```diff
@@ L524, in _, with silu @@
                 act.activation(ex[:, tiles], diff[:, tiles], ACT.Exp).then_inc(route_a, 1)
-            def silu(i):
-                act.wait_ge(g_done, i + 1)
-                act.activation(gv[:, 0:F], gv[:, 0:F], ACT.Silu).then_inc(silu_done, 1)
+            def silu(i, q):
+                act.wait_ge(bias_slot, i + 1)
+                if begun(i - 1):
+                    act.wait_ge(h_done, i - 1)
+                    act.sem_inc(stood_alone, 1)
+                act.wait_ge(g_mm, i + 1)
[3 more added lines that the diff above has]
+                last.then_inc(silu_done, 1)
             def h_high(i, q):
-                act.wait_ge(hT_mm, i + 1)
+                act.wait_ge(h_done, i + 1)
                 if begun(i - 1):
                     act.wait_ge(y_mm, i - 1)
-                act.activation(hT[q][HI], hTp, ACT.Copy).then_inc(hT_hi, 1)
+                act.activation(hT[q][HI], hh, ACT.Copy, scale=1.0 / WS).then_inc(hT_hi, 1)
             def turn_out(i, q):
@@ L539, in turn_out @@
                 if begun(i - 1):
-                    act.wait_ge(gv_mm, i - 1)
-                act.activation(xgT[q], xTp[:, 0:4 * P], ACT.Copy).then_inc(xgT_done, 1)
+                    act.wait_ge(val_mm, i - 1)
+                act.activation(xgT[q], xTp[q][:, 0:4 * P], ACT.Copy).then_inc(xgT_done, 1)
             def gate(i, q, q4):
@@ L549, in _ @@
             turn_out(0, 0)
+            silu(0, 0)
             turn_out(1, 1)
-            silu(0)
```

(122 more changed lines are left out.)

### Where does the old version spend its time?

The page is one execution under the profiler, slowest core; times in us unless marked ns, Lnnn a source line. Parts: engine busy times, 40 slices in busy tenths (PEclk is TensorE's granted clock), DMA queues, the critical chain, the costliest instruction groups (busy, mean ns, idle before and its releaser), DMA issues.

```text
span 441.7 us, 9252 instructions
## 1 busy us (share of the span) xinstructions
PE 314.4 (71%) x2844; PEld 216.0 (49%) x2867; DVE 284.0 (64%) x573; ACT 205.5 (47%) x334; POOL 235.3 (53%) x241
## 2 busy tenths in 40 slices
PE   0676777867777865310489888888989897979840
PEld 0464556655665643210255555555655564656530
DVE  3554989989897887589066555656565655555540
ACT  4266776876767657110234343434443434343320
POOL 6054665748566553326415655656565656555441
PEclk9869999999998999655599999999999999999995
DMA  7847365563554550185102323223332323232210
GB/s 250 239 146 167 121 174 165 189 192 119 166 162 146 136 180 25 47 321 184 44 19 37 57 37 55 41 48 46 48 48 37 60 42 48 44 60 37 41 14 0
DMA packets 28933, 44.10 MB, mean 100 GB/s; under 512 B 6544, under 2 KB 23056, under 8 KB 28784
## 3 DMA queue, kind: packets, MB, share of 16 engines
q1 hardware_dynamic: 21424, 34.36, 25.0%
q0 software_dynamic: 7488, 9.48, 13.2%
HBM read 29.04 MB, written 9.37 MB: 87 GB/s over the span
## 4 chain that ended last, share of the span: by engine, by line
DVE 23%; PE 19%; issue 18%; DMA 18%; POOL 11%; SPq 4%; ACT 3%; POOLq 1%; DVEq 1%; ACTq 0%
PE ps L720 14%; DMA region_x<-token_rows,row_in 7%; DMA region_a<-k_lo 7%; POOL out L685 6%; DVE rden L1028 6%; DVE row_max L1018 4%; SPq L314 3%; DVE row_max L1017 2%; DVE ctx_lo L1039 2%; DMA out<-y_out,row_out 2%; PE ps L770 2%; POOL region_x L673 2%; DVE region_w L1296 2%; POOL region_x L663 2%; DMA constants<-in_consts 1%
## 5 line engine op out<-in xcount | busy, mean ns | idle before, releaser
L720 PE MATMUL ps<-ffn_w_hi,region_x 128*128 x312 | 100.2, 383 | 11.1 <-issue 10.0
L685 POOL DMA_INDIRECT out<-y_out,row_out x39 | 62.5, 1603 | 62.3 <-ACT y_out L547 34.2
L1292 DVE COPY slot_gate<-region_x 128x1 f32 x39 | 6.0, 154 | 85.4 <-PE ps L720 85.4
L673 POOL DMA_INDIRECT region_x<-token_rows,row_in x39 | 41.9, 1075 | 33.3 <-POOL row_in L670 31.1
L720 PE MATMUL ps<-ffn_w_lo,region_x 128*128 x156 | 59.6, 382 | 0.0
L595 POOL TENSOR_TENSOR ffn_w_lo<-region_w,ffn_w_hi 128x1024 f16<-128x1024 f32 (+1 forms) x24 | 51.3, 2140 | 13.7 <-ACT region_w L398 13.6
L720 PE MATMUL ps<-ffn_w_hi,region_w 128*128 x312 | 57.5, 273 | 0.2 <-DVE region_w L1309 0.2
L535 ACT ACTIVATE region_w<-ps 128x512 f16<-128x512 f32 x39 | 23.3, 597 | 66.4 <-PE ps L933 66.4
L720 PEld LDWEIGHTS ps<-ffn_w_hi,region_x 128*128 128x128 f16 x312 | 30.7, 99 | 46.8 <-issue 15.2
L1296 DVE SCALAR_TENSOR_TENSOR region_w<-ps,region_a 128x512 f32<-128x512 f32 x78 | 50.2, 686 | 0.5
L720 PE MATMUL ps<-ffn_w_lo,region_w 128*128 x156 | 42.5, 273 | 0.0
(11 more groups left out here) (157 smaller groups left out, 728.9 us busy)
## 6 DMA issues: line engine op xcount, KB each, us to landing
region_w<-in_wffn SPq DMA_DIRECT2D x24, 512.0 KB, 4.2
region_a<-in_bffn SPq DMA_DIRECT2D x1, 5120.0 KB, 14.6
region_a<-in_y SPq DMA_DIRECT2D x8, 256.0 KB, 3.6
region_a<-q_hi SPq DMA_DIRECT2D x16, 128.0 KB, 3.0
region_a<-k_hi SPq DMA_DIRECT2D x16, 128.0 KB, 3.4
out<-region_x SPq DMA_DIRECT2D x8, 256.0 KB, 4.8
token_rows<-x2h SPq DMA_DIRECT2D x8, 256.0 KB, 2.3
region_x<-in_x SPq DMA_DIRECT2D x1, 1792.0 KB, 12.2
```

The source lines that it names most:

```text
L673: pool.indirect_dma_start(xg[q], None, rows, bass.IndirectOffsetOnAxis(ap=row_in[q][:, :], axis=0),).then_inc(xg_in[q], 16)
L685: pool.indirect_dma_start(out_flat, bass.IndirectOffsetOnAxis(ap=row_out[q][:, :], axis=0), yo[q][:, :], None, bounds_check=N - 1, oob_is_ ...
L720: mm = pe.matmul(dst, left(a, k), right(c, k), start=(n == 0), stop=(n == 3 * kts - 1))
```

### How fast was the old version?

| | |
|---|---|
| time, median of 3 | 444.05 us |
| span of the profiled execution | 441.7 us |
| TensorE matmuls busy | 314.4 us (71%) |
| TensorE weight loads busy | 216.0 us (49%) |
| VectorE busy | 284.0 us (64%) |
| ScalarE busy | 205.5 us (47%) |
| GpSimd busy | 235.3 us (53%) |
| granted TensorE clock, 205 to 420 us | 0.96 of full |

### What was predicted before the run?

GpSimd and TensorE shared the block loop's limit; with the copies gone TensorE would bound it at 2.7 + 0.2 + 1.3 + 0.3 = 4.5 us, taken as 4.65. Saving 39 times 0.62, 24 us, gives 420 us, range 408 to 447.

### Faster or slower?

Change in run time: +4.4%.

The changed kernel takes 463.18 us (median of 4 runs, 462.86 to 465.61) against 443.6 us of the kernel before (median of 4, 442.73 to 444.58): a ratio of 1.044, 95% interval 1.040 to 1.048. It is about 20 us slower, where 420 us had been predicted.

______

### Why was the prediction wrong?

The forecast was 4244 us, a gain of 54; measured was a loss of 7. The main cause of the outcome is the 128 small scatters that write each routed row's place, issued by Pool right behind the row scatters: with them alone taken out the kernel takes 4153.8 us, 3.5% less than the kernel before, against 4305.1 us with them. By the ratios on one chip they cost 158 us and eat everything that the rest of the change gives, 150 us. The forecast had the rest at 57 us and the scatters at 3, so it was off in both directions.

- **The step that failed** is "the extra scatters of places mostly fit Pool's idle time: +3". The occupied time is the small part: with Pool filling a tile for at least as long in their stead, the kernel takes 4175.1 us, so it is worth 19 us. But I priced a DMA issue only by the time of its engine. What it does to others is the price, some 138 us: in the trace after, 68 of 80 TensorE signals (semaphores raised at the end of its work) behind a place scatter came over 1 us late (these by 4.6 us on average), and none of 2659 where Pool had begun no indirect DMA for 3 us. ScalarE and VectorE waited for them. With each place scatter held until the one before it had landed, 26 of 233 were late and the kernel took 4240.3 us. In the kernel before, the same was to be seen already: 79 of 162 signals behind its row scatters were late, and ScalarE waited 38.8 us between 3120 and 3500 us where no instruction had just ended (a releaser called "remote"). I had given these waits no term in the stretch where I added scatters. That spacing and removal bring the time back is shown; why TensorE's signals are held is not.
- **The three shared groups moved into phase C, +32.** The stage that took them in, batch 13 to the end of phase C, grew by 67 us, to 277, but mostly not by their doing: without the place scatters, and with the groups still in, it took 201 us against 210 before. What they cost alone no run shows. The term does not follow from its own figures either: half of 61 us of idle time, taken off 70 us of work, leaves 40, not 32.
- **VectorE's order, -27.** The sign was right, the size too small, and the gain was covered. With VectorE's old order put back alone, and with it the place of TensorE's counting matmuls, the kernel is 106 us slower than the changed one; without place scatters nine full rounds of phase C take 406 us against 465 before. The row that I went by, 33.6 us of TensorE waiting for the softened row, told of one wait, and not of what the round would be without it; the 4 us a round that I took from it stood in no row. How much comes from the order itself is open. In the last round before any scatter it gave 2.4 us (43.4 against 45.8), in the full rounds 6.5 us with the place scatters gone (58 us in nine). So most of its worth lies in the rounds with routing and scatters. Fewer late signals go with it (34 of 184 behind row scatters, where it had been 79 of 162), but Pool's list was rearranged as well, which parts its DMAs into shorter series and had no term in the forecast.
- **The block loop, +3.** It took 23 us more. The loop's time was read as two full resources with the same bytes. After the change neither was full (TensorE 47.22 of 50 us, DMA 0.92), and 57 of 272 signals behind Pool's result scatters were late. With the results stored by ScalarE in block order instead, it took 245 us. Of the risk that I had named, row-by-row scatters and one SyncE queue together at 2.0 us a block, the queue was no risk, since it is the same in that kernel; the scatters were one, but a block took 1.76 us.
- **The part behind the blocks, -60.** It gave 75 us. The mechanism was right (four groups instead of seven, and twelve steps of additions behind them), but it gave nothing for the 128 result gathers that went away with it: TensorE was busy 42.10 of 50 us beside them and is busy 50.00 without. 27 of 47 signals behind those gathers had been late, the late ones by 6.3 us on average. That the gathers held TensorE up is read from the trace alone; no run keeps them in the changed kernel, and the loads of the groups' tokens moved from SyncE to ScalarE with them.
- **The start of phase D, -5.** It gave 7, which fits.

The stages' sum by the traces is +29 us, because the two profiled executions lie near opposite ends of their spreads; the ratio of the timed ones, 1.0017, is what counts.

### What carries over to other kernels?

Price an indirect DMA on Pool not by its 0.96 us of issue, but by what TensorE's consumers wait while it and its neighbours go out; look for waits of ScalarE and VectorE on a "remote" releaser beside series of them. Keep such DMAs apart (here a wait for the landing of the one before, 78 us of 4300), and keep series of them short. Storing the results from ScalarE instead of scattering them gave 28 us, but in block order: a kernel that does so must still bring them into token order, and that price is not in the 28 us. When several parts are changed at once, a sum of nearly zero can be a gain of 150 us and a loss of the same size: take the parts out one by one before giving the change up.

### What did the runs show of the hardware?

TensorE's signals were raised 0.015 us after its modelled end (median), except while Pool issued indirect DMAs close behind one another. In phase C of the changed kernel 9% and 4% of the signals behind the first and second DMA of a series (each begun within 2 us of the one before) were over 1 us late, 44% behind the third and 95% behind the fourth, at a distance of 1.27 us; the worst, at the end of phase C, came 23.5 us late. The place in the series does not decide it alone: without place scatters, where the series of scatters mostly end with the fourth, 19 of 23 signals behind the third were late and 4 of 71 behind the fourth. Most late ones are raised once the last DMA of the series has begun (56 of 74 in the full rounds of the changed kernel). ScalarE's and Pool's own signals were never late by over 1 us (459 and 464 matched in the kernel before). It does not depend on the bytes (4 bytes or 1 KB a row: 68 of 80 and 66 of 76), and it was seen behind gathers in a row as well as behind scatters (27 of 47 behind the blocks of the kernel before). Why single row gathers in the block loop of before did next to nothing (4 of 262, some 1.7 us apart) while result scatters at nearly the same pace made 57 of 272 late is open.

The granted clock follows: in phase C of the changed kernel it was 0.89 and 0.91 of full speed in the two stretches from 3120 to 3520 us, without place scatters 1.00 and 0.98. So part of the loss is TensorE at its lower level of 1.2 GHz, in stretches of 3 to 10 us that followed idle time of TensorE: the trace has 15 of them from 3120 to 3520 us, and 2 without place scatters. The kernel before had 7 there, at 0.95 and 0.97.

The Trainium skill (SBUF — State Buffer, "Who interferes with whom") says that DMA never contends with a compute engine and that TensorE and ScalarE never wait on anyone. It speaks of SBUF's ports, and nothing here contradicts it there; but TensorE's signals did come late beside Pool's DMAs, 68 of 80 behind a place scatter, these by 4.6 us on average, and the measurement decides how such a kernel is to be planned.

______

What is being asked:
Only lines holding the word "predicted" are wanted; list them all from the material.

Response:
### What was predicted before the run?
The changed kernel takes 463.18 us (median of 4 runs, 462.86 to 465.61) against 443.6 us of the kernel before (median of 4, 442.73 to 444.58): a ratio of 1.044, 95% interval 1.040 to 1.048. It is about 20 us slower, where 420 us had been predicted.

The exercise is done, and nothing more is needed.